Tuesday, December 29, 2009

Rural Community Identifier—the Post Office

by Harvey S. Teal
Kershaw County Historical Society Update May 2009

In my youth during the Depression, World War II, and later, members of my family made occasional visits to the Cassatt Post Office to mail a letter or buy stamps. As a general rule, however, we relied on Mr. Rozier for stamps and other mail needs.

He was our R.F.D. carrier who delivered mail to or picked up mail at our mail box on his R.R.D. route. The Cassatt Post Office also had a few P.O. boxes rented primarily by a few individuals in the village.

When I first remember the Cassatt Post Office in the early 1930s, it sat adjacent to the present post office on ground now occupied by the raconteur and owner of the Hard Times Café, H.C. Robinson.

The present Cassatt Post Office building was constructed in the early 1960s by Joe Cooper, the Cassatt railroad depot agent for many years. The service window, the post office boxes, and the oak woodwork framing them were removed from the old post office and installed into the new post office.
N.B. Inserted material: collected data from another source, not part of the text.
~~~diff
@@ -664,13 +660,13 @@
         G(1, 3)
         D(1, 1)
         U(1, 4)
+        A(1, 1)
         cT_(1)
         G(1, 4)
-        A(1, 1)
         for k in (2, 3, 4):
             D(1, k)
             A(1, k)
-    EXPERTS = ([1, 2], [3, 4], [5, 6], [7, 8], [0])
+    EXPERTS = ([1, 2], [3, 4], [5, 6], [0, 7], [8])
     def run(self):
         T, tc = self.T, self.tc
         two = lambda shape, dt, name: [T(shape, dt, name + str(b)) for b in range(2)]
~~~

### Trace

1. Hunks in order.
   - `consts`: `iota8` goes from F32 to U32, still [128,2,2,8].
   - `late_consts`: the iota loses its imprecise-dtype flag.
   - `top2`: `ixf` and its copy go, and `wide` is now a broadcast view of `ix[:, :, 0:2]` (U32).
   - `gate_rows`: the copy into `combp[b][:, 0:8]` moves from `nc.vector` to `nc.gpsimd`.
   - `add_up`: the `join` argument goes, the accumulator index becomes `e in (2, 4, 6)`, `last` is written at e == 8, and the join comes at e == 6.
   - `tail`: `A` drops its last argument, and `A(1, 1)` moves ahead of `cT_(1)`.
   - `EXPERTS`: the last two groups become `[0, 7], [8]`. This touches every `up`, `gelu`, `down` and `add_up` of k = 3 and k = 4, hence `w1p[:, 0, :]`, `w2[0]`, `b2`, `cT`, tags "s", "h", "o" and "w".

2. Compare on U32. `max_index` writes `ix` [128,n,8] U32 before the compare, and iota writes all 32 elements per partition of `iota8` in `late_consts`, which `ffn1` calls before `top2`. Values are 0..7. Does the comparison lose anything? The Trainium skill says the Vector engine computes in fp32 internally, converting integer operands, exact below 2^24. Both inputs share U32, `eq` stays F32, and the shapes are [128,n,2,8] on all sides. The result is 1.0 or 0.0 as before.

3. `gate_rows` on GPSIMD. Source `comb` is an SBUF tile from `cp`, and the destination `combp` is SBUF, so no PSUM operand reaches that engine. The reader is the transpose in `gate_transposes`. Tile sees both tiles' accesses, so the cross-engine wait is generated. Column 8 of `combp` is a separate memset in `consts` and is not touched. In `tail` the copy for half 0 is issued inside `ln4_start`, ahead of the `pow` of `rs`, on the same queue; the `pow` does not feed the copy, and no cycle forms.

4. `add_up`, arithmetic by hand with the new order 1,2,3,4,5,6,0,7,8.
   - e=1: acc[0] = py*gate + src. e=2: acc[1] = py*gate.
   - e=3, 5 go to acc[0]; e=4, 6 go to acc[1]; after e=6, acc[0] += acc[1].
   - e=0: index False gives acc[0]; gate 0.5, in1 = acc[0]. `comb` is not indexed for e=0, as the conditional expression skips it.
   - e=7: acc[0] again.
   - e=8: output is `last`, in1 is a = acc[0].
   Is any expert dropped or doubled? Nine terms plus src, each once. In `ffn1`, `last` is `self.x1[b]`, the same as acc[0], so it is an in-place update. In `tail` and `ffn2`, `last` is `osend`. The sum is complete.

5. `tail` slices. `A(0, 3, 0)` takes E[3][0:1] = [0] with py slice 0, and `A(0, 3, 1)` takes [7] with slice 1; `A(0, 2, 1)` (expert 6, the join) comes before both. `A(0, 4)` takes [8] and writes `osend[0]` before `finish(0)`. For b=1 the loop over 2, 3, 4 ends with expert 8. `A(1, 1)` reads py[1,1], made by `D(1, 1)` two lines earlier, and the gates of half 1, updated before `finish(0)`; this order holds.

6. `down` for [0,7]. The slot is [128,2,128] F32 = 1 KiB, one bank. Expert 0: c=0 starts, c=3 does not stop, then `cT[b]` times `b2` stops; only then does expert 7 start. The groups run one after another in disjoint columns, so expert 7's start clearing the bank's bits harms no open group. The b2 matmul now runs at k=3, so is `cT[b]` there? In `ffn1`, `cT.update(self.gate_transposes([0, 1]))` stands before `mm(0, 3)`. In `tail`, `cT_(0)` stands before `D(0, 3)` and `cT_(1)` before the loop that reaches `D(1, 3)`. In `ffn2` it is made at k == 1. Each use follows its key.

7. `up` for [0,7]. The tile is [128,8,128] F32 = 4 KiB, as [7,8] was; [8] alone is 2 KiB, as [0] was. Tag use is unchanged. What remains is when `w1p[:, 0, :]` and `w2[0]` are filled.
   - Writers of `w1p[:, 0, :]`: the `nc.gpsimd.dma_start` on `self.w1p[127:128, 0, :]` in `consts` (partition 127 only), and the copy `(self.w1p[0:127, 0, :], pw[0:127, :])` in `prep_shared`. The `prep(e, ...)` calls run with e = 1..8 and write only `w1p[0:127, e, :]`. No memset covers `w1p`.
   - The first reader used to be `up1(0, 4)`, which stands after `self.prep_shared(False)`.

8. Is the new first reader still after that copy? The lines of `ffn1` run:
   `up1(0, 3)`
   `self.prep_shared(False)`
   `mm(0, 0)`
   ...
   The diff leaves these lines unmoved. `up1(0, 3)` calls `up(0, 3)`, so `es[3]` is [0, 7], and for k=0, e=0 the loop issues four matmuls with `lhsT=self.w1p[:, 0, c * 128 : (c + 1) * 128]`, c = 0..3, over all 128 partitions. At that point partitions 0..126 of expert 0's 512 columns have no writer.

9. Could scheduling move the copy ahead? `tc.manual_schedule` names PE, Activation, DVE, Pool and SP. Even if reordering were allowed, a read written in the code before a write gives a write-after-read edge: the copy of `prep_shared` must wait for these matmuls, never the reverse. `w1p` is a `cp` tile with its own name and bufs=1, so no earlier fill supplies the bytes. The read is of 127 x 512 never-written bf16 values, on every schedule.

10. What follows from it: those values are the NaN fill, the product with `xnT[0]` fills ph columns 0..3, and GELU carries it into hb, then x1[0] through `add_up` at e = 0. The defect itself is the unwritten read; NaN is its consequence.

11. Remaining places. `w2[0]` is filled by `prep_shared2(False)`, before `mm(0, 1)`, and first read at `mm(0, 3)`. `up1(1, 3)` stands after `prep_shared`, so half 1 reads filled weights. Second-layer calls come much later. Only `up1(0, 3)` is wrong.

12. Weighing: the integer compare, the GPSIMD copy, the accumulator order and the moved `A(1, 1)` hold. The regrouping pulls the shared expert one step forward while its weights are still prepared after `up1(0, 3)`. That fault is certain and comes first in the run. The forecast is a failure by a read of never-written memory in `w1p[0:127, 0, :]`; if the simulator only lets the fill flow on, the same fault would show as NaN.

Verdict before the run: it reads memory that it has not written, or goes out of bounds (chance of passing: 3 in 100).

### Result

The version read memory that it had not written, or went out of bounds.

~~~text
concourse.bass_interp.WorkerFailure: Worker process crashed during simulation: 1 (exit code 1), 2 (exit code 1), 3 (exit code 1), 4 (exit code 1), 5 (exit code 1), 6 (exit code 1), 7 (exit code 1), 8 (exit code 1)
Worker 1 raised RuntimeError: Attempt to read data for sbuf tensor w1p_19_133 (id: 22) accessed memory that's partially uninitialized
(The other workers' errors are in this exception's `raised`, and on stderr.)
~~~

On a recent trip to the Hard Times Café for lunch, I was photographed inside the front lobby of the post office. It looks much like it did 60-70 years ago.
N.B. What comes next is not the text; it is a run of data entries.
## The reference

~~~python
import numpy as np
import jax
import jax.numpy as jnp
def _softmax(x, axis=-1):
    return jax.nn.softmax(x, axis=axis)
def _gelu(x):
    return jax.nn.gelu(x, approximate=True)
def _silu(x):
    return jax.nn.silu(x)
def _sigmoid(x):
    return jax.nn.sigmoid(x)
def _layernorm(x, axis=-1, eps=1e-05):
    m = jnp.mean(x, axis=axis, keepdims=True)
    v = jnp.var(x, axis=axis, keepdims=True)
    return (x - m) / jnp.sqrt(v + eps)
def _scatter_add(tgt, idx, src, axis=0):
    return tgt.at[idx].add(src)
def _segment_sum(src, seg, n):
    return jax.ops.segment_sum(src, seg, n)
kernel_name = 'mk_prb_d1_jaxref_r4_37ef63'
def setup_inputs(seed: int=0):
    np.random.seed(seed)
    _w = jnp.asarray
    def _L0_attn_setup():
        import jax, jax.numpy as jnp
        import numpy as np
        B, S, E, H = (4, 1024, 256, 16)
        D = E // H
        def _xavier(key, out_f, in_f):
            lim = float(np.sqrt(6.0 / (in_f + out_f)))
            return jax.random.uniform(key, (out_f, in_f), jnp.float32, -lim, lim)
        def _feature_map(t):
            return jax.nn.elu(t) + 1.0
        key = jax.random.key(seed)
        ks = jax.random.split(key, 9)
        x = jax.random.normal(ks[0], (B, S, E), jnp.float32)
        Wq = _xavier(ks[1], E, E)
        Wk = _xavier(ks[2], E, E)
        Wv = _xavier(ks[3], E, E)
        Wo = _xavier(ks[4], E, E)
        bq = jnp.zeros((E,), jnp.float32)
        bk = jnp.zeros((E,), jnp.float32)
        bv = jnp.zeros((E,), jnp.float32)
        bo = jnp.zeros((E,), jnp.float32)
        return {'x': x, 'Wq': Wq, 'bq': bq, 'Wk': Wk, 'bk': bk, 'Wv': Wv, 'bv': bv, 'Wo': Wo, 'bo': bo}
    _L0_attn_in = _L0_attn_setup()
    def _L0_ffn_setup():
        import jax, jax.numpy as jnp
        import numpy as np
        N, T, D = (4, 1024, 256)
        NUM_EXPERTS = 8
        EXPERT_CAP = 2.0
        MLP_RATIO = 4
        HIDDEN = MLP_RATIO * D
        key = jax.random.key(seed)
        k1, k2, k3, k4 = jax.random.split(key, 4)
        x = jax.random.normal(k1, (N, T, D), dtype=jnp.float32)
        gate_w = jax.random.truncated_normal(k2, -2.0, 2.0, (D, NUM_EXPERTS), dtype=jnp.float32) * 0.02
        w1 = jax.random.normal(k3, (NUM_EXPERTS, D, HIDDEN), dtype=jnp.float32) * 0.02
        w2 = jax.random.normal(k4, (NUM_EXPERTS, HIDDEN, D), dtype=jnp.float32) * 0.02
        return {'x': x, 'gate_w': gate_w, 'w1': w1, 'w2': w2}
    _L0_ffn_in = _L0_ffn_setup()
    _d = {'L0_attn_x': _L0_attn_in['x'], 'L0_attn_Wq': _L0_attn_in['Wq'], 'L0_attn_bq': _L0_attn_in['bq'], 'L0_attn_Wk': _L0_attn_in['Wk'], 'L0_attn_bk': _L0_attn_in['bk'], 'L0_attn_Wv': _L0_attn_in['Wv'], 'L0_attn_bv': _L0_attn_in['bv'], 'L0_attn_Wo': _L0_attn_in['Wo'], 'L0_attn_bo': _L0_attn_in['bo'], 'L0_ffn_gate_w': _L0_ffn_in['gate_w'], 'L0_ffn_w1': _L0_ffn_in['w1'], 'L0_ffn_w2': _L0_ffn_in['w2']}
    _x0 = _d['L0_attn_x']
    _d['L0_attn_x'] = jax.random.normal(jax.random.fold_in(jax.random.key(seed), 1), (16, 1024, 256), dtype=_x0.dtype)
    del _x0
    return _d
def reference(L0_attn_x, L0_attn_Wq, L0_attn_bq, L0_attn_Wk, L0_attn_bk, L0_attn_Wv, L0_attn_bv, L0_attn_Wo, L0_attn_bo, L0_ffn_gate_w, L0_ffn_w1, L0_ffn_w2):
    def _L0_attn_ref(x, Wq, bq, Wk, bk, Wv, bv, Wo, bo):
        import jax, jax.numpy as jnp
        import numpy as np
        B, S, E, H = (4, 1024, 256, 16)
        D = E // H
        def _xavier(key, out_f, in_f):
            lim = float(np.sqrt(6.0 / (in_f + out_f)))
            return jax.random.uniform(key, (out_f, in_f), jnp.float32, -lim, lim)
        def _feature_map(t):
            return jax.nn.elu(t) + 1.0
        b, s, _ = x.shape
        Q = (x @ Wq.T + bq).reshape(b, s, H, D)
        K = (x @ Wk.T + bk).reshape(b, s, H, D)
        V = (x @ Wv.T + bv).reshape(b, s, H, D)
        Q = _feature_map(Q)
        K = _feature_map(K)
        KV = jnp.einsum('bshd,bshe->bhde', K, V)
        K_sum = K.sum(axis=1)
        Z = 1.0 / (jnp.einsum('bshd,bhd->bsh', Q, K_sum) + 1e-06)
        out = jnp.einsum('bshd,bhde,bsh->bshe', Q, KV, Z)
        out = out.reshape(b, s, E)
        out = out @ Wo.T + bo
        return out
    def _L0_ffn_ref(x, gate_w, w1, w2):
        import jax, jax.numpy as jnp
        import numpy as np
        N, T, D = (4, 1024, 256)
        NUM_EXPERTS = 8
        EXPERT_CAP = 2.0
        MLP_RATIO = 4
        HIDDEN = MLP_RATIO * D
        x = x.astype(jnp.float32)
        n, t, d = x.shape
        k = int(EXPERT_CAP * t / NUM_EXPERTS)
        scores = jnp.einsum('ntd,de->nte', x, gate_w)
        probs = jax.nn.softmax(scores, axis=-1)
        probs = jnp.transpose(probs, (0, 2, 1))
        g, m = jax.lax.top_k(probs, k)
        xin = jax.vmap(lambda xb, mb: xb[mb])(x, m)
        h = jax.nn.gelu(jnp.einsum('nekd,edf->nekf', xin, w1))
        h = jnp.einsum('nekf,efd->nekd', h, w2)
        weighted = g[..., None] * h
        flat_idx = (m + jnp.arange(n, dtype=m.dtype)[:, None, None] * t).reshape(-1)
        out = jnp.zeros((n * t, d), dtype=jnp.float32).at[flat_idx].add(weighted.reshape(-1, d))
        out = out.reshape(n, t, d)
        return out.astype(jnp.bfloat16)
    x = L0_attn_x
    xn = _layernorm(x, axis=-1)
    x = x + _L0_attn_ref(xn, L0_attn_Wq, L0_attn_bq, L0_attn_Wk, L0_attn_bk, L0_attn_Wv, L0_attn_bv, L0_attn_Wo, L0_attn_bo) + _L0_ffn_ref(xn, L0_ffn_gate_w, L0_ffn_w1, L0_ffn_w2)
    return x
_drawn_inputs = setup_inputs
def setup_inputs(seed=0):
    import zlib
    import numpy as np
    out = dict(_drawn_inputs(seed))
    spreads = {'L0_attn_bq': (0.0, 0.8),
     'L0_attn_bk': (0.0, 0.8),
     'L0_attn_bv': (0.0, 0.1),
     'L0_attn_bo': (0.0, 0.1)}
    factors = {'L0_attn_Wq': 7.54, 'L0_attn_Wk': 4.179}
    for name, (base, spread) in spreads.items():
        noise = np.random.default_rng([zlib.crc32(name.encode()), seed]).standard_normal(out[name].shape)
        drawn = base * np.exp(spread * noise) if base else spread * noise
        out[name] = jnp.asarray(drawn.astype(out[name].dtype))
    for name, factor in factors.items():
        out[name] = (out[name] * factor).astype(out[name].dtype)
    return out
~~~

After the present post office building was completed and occupied, Joe Cooper removed the old post office building to a spot about three miles up the Providence Church Road to Robinson Town. He located the building on a pond he had constructed and added a porch on its front overlooking the pond.

The pond and building changed hands some years ago. When I visited the site recently, the pond had partially died up and the old post office building sat empty and deserted. The photograph below showed its condition on that visit.

I reflected on my visit that it was in this building that my brother, J.R. Teal, arranged his mail for delivery on this R.F.D. route out of Cassatt. It was also to this building that my letters from Italy in 1946-47 to my future wife were delivered, and letters from her to me were sent. Likewise thousands of other letters to and from all of us at Cassatt to loved ones during World War II came through this building.

This building had the word “Cassatt” emblazoned on its front, a word that gave our community its name, identity, and distinction. The present Cassatt Post Office continues to be the identifier of our community, our “home place.”

Thirty-four small post offices were created and operated between the Civil War and World War I (1865-1917) to serve the rural, sparsely populated areas of the county. All but five of the post offices have now been closed due to population shifts and transportation and technology advances.Of these remaining five post offices, Bethune and Elgin (formerly Blaney) now serve incorporated towns. Lugoff, not a town, serves an area not now sparsely populated.

Of those 34 post offices originally created and the five remaining, only Cassatt and Westville continue to serve rural and sparsely populated county areas.